Diverse banche sia occidentali che asiatiche entrarono sul mercato ucraino nel corso della seconda metà degli anni ‘90. In meno di un decennio, l'Ucraina passò a possedere un settore bancario comparabile – per dimensioni relative – a quello di molte economie di mercato consolidate. Le banche controllate dallo Stato e altri istituti politicamente orientati rimasero in attività. La maggior parte del credito, però, veniva concesso da banche straniere che convogliavano la liquidità prodotta altrove dal capitalismo globale verso l'Ucraina ed altre economie emergenti. Il rapporto tra debiti del settore privato e PIL crebbe molto, forse troppo, rapidamente. Dal minimo storico del 15% nel 1995 si arrivò ad oltre il 33% nel 2005 con un picco del 103% nel 2009. Nel giro di pochi anni l'economia ucraina si è dematerializzata o, più correttamente, è andata finanziarizzandosi, ponendo le basi per l’ulteriore dipendenza dall’estero del settore industriale.
(C) Dipendenza dal commercio internazionale
L'economia ucraina e le sue prospettive di crescita alla fine hanno sofferto del suo incoerente nazionalismo aggravato dall'inefficienza amministrativa e la crescente integrazione nelle reti del capitalismo finanziario globale. Coi capitali presi a prestito dall’estero, infatti, gli oligarchi effettuarono investimenti miranti all’aumento della produttività. Va ricordato che questi sviluppi hanno effetti rilevanti sul modello economico se il tasso di crescita della produzione totale è, come nel caso in analisi, minore di quello della produttività. Difatti, fino a quando la produzione tende in ogni caso ad aumentare ci si può aspettare che l’occupazione diminuisca o cresca molto lentamente, mettendo in crisi un sistema economico prevalentemente manifatturiero. Tuttavia, se la produzione totale inizia addirittura a declinare, come poi accaduto in Ucraina, allora oltre ad un aumento della disoccupazione è inevitabile anche una riduzione del numero di impianti. In definitiva, l’enfasi del turbo-capitalismo oligarchico impiantato nell’ex URSS sull’innovazione tecnologica ha accelerato la deindustrializzazione del paese favorendo la riduzione dell’occupazione nel settore manifatturiero. Ciò rese l’economia nazionale meno autarchica e, soprattutto, ne legò le fortune al commercio internazionale e alla finanza globale.
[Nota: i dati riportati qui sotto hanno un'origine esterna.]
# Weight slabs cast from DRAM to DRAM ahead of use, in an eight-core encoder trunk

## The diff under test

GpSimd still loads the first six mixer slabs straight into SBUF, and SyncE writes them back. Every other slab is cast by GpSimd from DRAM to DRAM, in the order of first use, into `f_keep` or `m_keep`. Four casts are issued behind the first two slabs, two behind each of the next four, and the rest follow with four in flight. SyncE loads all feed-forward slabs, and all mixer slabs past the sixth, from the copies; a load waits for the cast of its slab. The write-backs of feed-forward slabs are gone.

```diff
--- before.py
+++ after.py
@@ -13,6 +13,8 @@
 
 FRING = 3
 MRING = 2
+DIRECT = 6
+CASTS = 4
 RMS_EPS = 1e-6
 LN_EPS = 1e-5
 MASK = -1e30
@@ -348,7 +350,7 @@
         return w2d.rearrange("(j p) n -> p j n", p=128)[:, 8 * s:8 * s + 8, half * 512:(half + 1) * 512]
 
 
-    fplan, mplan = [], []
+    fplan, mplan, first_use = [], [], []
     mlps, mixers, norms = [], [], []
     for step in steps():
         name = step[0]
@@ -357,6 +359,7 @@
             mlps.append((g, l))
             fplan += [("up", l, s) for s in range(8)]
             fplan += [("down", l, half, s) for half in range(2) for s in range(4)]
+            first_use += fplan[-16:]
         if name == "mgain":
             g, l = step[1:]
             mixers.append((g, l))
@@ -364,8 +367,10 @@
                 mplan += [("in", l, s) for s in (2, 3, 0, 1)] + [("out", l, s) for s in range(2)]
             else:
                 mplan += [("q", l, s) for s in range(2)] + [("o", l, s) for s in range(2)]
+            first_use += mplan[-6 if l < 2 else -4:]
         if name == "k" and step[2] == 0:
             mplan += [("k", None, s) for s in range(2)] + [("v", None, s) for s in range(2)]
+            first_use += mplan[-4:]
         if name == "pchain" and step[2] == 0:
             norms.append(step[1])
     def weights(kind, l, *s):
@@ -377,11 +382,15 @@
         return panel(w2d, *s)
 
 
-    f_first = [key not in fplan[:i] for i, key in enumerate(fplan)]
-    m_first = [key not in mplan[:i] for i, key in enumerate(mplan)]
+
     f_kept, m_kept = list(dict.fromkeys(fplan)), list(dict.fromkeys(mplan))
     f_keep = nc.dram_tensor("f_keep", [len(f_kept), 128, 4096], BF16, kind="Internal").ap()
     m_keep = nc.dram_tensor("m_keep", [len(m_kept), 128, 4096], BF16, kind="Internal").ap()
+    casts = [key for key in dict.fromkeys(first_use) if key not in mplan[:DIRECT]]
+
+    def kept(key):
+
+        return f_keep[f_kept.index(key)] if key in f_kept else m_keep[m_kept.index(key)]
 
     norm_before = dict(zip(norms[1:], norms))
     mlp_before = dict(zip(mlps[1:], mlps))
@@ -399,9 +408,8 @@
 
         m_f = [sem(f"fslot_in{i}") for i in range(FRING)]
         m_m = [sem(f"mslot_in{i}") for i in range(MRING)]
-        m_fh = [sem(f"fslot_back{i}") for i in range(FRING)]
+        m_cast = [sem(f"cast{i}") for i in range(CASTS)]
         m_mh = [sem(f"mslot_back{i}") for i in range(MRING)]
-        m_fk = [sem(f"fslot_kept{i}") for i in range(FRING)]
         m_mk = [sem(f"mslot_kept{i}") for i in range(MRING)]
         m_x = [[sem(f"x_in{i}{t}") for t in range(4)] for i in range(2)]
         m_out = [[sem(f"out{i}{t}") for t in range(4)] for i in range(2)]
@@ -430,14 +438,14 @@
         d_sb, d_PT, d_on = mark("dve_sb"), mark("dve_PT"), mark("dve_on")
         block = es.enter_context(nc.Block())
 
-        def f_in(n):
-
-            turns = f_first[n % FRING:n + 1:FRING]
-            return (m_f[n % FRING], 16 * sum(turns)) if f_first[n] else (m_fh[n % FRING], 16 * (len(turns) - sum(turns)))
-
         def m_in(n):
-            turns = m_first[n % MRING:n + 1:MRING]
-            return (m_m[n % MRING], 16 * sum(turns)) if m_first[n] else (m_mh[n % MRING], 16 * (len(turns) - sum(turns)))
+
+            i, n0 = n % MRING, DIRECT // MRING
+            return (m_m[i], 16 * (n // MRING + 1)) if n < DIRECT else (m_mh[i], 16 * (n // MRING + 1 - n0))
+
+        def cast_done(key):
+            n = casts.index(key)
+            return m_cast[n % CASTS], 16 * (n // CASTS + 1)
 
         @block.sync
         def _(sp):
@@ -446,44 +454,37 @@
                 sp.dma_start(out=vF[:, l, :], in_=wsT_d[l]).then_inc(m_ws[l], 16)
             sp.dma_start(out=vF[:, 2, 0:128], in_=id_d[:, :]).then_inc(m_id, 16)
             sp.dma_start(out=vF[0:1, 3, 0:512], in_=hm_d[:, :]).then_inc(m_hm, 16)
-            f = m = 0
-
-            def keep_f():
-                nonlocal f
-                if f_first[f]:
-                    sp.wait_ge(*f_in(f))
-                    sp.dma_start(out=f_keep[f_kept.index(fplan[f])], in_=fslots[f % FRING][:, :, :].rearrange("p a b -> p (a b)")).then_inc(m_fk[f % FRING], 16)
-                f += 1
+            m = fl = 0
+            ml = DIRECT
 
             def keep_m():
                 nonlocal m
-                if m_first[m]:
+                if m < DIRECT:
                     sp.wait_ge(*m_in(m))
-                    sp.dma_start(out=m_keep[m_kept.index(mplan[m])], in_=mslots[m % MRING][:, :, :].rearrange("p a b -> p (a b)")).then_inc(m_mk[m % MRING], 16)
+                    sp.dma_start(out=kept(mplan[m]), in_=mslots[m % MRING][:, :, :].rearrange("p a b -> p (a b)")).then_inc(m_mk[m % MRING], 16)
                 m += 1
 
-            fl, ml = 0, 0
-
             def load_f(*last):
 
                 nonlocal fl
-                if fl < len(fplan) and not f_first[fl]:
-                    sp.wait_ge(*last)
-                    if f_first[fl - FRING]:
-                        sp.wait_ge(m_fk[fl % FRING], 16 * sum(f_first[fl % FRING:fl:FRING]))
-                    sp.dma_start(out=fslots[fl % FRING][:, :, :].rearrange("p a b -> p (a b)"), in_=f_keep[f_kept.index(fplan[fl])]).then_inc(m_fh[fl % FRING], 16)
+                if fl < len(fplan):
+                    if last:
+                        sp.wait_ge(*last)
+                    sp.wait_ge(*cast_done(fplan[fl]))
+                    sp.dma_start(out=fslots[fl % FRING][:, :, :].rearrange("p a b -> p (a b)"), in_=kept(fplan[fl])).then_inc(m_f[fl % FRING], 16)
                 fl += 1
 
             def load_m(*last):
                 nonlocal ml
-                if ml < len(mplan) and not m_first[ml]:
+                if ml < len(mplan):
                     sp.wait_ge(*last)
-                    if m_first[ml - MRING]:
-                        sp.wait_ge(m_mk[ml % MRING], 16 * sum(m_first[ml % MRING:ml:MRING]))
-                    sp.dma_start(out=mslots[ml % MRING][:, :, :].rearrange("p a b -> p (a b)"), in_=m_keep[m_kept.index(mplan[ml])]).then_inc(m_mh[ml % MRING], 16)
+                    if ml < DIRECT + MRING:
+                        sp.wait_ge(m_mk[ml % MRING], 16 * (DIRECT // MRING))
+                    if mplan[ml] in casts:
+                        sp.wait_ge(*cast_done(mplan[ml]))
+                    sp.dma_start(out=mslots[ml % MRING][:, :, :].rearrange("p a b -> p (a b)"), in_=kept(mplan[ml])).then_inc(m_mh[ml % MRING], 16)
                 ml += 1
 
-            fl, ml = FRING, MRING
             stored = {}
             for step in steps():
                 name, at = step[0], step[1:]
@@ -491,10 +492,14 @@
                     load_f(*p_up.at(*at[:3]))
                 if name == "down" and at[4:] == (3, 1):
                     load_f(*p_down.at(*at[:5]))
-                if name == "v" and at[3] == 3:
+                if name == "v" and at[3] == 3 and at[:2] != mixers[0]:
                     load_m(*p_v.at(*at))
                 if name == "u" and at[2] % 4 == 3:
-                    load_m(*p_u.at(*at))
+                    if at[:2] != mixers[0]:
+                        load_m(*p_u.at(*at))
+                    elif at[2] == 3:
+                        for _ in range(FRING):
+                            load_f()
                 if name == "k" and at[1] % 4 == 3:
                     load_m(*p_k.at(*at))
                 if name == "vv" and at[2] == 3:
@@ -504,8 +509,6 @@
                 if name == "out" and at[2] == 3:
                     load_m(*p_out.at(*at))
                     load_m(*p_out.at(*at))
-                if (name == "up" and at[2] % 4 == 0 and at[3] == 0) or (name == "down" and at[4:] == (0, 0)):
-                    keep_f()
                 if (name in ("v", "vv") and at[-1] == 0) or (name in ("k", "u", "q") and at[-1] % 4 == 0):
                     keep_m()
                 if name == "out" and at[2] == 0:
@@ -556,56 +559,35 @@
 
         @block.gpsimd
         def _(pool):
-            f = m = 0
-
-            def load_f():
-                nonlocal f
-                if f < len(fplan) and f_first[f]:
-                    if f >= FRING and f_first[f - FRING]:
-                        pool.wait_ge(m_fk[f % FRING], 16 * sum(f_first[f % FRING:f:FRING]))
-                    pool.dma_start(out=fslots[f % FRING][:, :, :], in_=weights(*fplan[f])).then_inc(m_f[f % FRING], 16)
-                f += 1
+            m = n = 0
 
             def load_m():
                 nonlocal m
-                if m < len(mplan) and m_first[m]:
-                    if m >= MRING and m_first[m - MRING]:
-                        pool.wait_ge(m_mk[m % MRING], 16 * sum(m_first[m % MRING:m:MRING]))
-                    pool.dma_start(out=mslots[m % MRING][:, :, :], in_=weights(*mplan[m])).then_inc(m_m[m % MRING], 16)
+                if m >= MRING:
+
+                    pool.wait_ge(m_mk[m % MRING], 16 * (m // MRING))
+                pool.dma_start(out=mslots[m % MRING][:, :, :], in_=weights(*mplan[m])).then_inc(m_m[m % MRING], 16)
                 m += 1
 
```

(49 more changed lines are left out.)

Dopo la caduta dell’URSS, difatti, la dipendenza dell’Ucraina dalle materie prime e dalle esportazioni verso la Russia è continuata, pur cambiando forma. Se prima era il petrolio a giocare la parte del leone, negli anni novanta e duemila la Russia ha legato a sé l'Ucraina fornendole gas a basso costo. Soprattutto, la Russia re-importava i beni raffinati prodotti in Ucraina. a prezzi così esosi da risultare fuori mercato rispetto alle quotazioni internazionali. Ancora nel 2014 oltre il 70% del gas consumato nel paese era importato dalla Russia (Naftogaz 2016). Dal 2009 al 2014 ogni giga-joule di energia (pari a circa 278kWh) derivate da gas russo è costata all’Ucraina circa $7 (Pirani 2014, 7)— meno della metà dei $18 richiesti in media ai 28 Stati dell’UE (Statistical Office of the European Union 2019).